→ **DIRECTIONS**: What is expected is a word-for-word copy of all the entries.

→ **RAW DATA**:
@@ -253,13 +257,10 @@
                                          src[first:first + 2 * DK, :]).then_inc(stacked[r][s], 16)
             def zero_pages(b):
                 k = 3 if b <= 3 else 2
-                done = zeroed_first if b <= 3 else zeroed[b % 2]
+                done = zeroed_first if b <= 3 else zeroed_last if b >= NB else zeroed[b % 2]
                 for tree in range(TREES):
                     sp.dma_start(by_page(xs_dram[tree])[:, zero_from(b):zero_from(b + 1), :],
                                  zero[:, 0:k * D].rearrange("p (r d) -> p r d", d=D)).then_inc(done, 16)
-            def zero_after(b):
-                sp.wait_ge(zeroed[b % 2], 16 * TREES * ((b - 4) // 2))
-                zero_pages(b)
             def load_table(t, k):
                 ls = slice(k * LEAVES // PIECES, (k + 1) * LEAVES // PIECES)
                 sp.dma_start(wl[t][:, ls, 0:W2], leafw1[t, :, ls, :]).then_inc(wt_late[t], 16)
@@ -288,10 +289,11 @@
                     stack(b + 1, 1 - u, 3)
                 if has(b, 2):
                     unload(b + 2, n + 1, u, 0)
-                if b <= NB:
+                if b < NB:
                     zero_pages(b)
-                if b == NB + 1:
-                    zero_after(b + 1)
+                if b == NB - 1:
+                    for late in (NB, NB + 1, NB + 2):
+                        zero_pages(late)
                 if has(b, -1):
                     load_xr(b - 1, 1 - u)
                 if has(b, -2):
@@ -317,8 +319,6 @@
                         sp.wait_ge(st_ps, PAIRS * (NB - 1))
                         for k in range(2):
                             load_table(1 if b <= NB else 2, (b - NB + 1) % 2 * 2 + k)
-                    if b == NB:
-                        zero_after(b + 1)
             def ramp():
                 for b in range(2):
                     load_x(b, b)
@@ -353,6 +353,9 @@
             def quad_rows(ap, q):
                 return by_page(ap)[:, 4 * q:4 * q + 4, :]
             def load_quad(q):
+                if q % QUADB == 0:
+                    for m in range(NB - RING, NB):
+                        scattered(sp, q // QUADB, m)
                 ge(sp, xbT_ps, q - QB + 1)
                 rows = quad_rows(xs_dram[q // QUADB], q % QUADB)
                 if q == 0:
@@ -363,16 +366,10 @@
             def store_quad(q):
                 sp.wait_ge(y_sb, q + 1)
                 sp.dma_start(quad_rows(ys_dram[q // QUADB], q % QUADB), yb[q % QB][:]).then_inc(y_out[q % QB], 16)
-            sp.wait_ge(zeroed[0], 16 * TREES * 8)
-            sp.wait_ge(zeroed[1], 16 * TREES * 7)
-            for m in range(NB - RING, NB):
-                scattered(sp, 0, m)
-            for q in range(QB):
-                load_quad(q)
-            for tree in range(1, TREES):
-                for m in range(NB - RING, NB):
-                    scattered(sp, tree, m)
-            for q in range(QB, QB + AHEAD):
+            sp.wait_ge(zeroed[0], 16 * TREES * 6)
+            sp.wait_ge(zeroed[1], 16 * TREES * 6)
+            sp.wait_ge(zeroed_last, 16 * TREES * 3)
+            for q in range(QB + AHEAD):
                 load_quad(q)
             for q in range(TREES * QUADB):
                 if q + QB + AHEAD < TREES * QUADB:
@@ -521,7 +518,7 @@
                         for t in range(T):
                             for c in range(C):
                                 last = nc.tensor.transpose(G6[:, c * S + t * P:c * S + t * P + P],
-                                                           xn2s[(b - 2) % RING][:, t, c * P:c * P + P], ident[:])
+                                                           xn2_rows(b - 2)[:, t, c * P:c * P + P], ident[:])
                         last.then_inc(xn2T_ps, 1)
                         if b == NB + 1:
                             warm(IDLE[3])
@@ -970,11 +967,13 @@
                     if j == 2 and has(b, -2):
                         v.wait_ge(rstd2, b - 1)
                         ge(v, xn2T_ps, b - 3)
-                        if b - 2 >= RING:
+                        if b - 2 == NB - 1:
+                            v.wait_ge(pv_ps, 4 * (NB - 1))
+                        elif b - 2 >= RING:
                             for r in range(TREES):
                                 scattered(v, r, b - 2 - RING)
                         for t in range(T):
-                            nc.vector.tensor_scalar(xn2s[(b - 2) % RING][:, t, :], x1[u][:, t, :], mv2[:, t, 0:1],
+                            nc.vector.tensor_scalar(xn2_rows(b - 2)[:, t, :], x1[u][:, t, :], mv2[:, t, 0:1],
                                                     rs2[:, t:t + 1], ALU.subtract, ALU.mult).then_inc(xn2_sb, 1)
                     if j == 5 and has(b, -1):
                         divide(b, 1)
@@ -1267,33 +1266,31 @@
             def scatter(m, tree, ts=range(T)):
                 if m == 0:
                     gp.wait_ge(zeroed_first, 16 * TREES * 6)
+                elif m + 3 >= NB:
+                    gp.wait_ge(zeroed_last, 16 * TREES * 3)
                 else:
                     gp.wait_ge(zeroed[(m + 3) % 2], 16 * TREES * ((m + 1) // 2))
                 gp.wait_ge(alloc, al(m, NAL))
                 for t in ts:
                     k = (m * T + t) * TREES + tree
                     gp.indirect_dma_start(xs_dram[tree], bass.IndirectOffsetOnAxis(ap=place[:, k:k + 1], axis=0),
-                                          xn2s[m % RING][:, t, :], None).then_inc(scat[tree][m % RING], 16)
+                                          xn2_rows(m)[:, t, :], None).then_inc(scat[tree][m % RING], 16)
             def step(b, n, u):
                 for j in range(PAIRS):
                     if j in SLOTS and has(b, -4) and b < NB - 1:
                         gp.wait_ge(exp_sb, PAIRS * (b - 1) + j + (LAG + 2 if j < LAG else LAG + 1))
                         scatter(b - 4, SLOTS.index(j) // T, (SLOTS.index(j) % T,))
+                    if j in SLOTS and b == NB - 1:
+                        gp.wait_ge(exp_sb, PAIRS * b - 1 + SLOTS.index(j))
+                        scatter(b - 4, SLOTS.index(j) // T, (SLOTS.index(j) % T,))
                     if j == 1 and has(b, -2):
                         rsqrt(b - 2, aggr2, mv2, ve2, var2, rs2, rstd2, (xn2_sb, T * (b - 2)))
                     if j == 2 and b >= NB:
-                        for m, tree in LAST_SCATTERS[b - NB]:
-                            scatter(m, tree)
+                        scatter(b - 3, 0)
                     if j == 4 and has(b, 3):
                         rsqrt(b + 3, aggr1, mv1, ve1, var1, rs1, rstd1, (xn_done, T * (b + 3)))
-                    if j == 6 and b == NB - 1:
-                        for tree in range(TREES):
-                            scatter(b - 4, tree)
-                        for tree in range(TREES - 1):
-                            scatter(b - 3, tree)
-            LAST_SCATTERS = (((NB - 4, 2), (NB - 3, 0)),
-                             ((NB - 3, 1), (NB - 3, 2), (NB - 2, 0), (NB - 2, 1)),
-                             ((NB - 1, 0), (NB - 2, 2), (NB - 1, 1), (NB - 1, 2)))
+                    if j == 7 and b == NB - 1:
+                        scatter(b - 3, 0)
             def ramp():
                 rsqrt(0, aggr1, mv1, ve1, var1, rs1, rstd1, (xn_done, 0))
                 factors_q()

→ **RESPONSE AREA**:
@@ -253,13 +257,10 @@
                                          src[first:first + 2 * DK, :]).then_inc(stacked[r][s], 16)
             def zero_pages(b):
                 k = 3 if b <= 3 else 2
-                done = zeroed_first if b <= 3 else zeroed[b % 2]
+                done = zeroed_first if b <= 3 else zeroed_last if b >= NB else zeroed[b % 2]
                 for tree in range(TREES):
                     sp.dma_start(by_page(xs_dram[tree])[:, zero_from(b):zero_from(b + 1), :],
                                  zero[:, 0:k * D].rearrange("p (r d) -> p r d", d=D)).then_inc(done, 16)
-            def zero_after(b):
-                sp.wait_ge(zeroed[b % 2], 16 * TREES * ((b - 4) // 2))
-                zero_pages(b)
             def load_table(t, k):
                 ls = slice(k * LEAVES // PIECES, (k + 1) * LEAVES // PIECES)
                 sp.dma_start(wl[t][:, ls, 0:W2], leafw1[t, :, ls, :]).then_inc(wt_late[t], 16)
@@ -288,10 +289,11 @@
                     stack(b + 1, 1 - u, 3)
                 if has(b, 2):
                     unload(b + 2, n + 1, u, 0)
-                if b <= NB:
+                if b < NB:
                     zero_pages(b)
-                if b == NB + 1:
-                    zero_after(b + 1)
+                if b == NB - 1:
+                    for late in (NB, NB + 1, NB + 2):
+                        zero_pages(late)
                 if has(b, -1):
                     load_xr(b - 1, 1 - u)
                 if has(b, -2):
@@ -317,8 +319,6 @@
                         sp.wait_ge(st_ps, PAIRS * (NB - 1))
                         for k in range(2):
                             load_table(1 if b <= NB else 2, (b - NB + 1) % 2 * 2 + k)
-                    if b == NB:
-                        zero_after(b + 1)
             def ramp():
                 for b in range(2):
                     load_x(b, b)
@@ -353,6 +353,9 @@
             def quad_rows(ap, q):
                 return by_page(ap)[:, 4 * q:4 * q + 4, :]
             def load_quad(q):
+                if q % QUADB == 0:
+                    for m in range(NB - RING, NB):
+                        scattered(sp, q // QUADB, m)
                 ge(sp, xbT_ps, q - QB + 1)
                 rows = quad_rows(xs_dram[q // QUADB], q % QUADB)
                 if q == 0:
@@ -363,16 +366,10 @@
             def store_quad(q):
                 sp.wait_ge(y_sb, q + 1)
                 sp.dma_start(quad_rows(ys_dram[q // QUADB], q % QUADB), yb[q % QB][:]).then_inc(y_out[q % QB], 16)
-            sp.wait_ge(zeroed[0], 16 * TREES * 8)
-            sp.wait_ge(zeroed[1], 16 * TREES * 7)
-            for m in range(NB - RING, NB):
-                scattered(sp, 0, m)
-            for q in range(QB):
-                load_quad(q)
-            for tree in range(1, TREES):
-                for m in range(NB - RING, NB):
-                    scattered(sp, tree, m)
-            for q in range(QB, QB + AHEAD):
+            sp.wait_ge(zeroed[0], 16 * TREES * 6)
+            sp.wait_ge(zeroed[1], 16 * TREES * 6)
+            sp.wait_ge(zeroed_last, 16 * TREES * 3)
+            for q in range(QB + AHEAD):
                 load_quad(q)
             for q in range(TREES * QUADB):
                 if q + QB + AHEAD < TREES * QUADB:
@@ -521,7 +518,7 @@
                         for t in range(T):
                             for c in range(C):
                                 last = nc.tensor.transpose(G6[:, c * S + t * P:c * S + t * P + P],
-                                                           xn2s[(b - 2) % RING][:, t, c * P:c * P + P], ident[:])
+                                                           xn2_rows(b - 2)[:, t, c * P:c * P + P], ident[:])
                         last.then_inc(xn2T_ps, 1)
                         if b == NB + 1:
                             warm(IDLE[3])
@@ -970,11 +967,13 @@
                     if j == 2 and has(b, -2):
                         v.wait_ge(rstd2, b - 1)
                         ge(v, xn2T_ps, b - 3)
-                        if b - 2 >= RING:
+                        if b - 2 == NB - 1:
+                            v.wait_ge(pv_ps, 4 * (NB - 1))
+                        elif b - 2 >= RING:
                             for r in range(TREES):
                                 scattered(v, r, b - 2 - RING)
                         for t in range(T):
-                            nc.vector.tensor_scalar(xn2s[(b - 2) % RING][:, t, :], x1[u][:, t, :], mv2[:, t, 0:1],
+                            nc.vector.tensor_scalar(xn2_rows(b - 2)[:, t, :], x1[u][:, t, :], mv2[:, t, 0:1],
                                                     rs2[:, t:t + 1], ALU.subtract, ALU.mult).then_inc(xn2_sb, 1)
                     if j == 5 and has(b, -1):
                         divide(b, 1)
@@ -1267,33 +1266,31 @@
             def scatter(m, tree, ts=range(T)):
                 if m == 0:
                     gp.wait_ge(zeroed_first, 16 * TREES * 6)
+                elif m + 3 >= NB:
+                    gp.wait_ge(zeroed_last, 16 * TREES * 3)
                 else:
                     gp.wait_ge(zeroed[(m + 3) % 2], 16 * TREES * ((m + 1) // 2))
                 gp.wait_ge(alloc, al(m, NAL))
                 for t in ts:
                     k = (m * T + t) * TREES + tree
                     gp.indirect_dma_start(xs_dram[tree], bass.IndirectOffsetOnAxis(ap=place[:, k:k + 1], axis=0),
-                                          xn2s[m % RING][:, t, :], None).then_inc(scat[tree][m % RING], 16)
+                                          xn2_rows(m)[:, t, :], None).then_inc(scat[tree][m % RING], 16)
             def step(b, n, u):
                 for j in range(PAIRS):
                     if j in SLOTS and has(b, -4) and b < NB - 1:
                         gp.wait_ge(exp_sb, PAIRS * (b - 1) + j + (LAG + 2 if j < LAG else LAG + 1))
                         scatter(b - 4, SLOTS.index(j) // T, (SLOTS.index(j) % T,))
+                    if j in SLOTS and b == NB - 1:
+                        gp.wait_ge(exp_sb, PAIRS * b - 1 + SLOTS.index(j))
+                        scatter(b - 4, SLOTS.index(j) // T, (SLOTS.index(j) % T,))
                     if j == 1 and has(b, -2):
                         rsqrt(b - 2, aggr2, mv2, ve2, var2, rs2, rstd2, (xn2_sb, T * (b - 2)))
                     if j == 2 and b >= NB:
-                        for m, tree in LAST_SCATTERS[b - NB]:
-                            scatter(m, tree)
+                        scatter(b - 3, 0)
                     if j == 4 and has(b, 3):
                         rsqrt(b + 3, aggr1, mv1, ve1, var1, rs1, rstd1, (xn_done, T * (b + 3)))
-                    if j == 6 and b == NB - 1:
-                        for tree in range(TREES):
-                            scatter(b - 4, tree)
-                        for tree in range(TREES - 1):
-                            scatter(b - 3, tree)
-            LAST_SCATTERS = (((NB - 4, 2), (NB - 3, 0)),
-                             ((NB - 3, 1), (NB - 3, 2), (NB - 2, 0), (NB - 2, 1)),
-                             ((NB - 1, 0), (NB - 2, 2), (NB - 1, 1), (NB - 1, 2)))
+                    if j == 7 and b == NB - 1:
+                        scatter(b - 3, 0)
             def ramp():
                 rsqrt(0, aggr1, mv1, ve1, var1, rs1, rstd1, (xn_done, 0))
                 factors_q()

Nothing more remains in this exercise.